Es ist wie eine kleine Schonfrist vor den langen Fahrten. Es gab viel vorzubereiten: Unterwasserschiffsreinigung (auf den Galapagos Inseln ist jedwede Einfuhr organischer Organismen verboten, so kommen Taucher, um dein Unterwasserschiff bei Einreise auf Algen und Seepocken zu untersuchen), Fumigation Zertifikat (Giftsprühen im Boot aus denselben Gründen), man muss seinen Mülltrennungsplan, seine Blackwatertankanlage und seine AIS Daten öffentlich aushängen und kundtun, man braucht ein Autographo, um überhaupt einreisen zu dürfen - ja, die Ecuadorianer und sicherlich auch viele Naturschützer dieser Erde haben einen straffen Plan für diese Inseln erarbeitet und möglicherweise ist das ja auch ein Grund dafür, warum sie immer noch so aussehen. Denn gerade für Segler haben diese Inseln noch einen anderen Wert als den der unangetasteten Naturphänomene: Sie liegen strategisch günstig auf dem Weg über den weiten Pazifik. Statt 4300 sm sind es so 1000 und 3300, was statt 30-40 Seetage eben ca. 8-10 und 18-24 bedeutet. Das ist ein relevanter Unterschied, auch was Proviantierung und Mannschaftswohlsein angeht. 
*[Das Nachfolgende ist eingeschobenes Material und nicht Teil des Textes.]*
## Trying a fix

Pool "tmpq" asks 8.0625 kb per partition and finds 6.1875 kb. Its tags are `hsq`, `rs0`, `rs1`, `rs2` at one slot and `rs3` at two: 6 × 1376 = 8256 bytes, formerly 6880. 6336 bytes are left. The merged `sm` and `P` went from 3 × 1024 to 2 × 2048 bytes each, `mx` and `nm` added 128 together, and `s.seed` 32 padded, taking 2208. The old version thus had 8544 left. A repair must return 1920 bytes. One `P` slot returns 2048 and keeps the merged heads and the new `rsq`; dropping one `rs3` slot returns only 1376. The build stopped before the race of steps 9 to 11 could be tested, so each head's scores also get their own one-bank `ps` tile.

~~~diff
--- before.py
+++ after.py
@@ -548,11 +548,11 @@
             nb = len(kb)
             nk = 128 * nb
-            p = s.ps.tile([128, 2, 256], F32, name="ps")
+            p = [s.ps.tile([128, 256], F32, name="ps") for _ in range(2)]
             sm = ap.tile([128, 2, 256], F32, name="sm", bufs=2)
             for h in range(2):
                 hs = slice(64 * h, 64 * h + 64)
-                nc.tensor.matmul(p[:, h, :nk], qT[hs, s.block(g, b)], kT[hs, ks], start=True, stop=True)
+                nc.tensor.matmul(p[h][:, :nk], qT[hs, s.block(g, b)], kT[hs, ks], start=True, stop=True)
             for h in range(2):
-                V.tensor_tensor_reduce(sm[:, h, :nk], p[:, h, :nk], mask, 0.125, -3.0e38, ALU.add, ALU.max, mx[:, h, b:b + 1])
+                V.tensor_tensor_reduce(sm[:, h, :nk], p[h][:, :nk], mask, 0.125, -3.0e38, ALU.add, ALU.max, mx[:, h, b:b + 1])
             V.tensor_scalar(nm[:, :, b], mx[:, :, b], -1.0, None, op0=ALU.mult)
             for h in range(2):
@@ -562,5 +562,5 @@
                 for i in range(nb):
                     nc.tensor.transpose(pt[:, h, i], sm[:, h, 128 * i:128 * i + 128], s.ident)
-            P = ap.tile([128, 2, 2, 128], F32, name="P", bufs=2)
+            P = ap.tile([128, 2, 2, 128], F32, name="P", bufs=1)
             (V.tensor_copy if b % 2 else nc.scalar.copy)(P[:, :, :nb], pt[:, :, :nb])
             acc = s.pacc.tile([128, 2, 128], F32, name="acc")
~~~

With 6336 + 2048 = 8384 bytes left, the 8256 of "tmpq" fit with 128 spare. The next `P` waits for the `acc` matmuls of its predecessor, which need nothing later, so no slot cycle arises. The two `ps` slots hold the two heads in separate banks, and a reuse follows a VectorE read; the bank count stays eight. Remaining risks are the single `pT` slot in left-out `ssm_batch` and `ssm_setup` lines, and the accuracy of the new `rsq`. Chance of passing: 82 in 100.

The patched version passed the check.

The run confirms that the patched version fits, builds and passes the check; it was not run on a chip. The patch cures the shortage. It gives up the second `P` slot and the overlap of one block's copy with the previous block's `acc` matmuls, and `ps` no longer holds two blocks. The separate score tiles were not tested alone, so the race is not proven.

Doch wie gesagt, noch ist es nicht so weit! Wir liegen vor diesen herrlichen Stränden, die meisten Inseln unbewohnt, zusammen mit der Magic und der Blue Zulu, machen Familienurlaub, Lagerfeuer am Strand, um die gefangenen Fische zu braten, Piña Colada aus frischen Kokosnüssen und Ananas machen, die neun Kinder - auch wenn Noa und Emerson über 18 sind - spielen den ganzen Tag miteinander, durchforschen Wald und Wasser, fahren Dinghy, schwimmen, spielen Pferd und feiern Geburtstage miteinander. Nachts ist ein unglaublicher Sternenhimmel, Regen haben wir seit Wochen keinen mehr gesehen und tagsüber ist alles strahlend blau. 

Ein wunderbarer Ort um noch mal Kraft und Schlaf zu tanken, um Erfahrungen auszutauschen und sich Tipps zu geben. Ja, wir genießen diese Zeit sehr, und sind doch auch in Gedanken schon oft bei der bevorstehenden Langstrecke, die für alle und alles sicherlich eine große Herausforderung wird.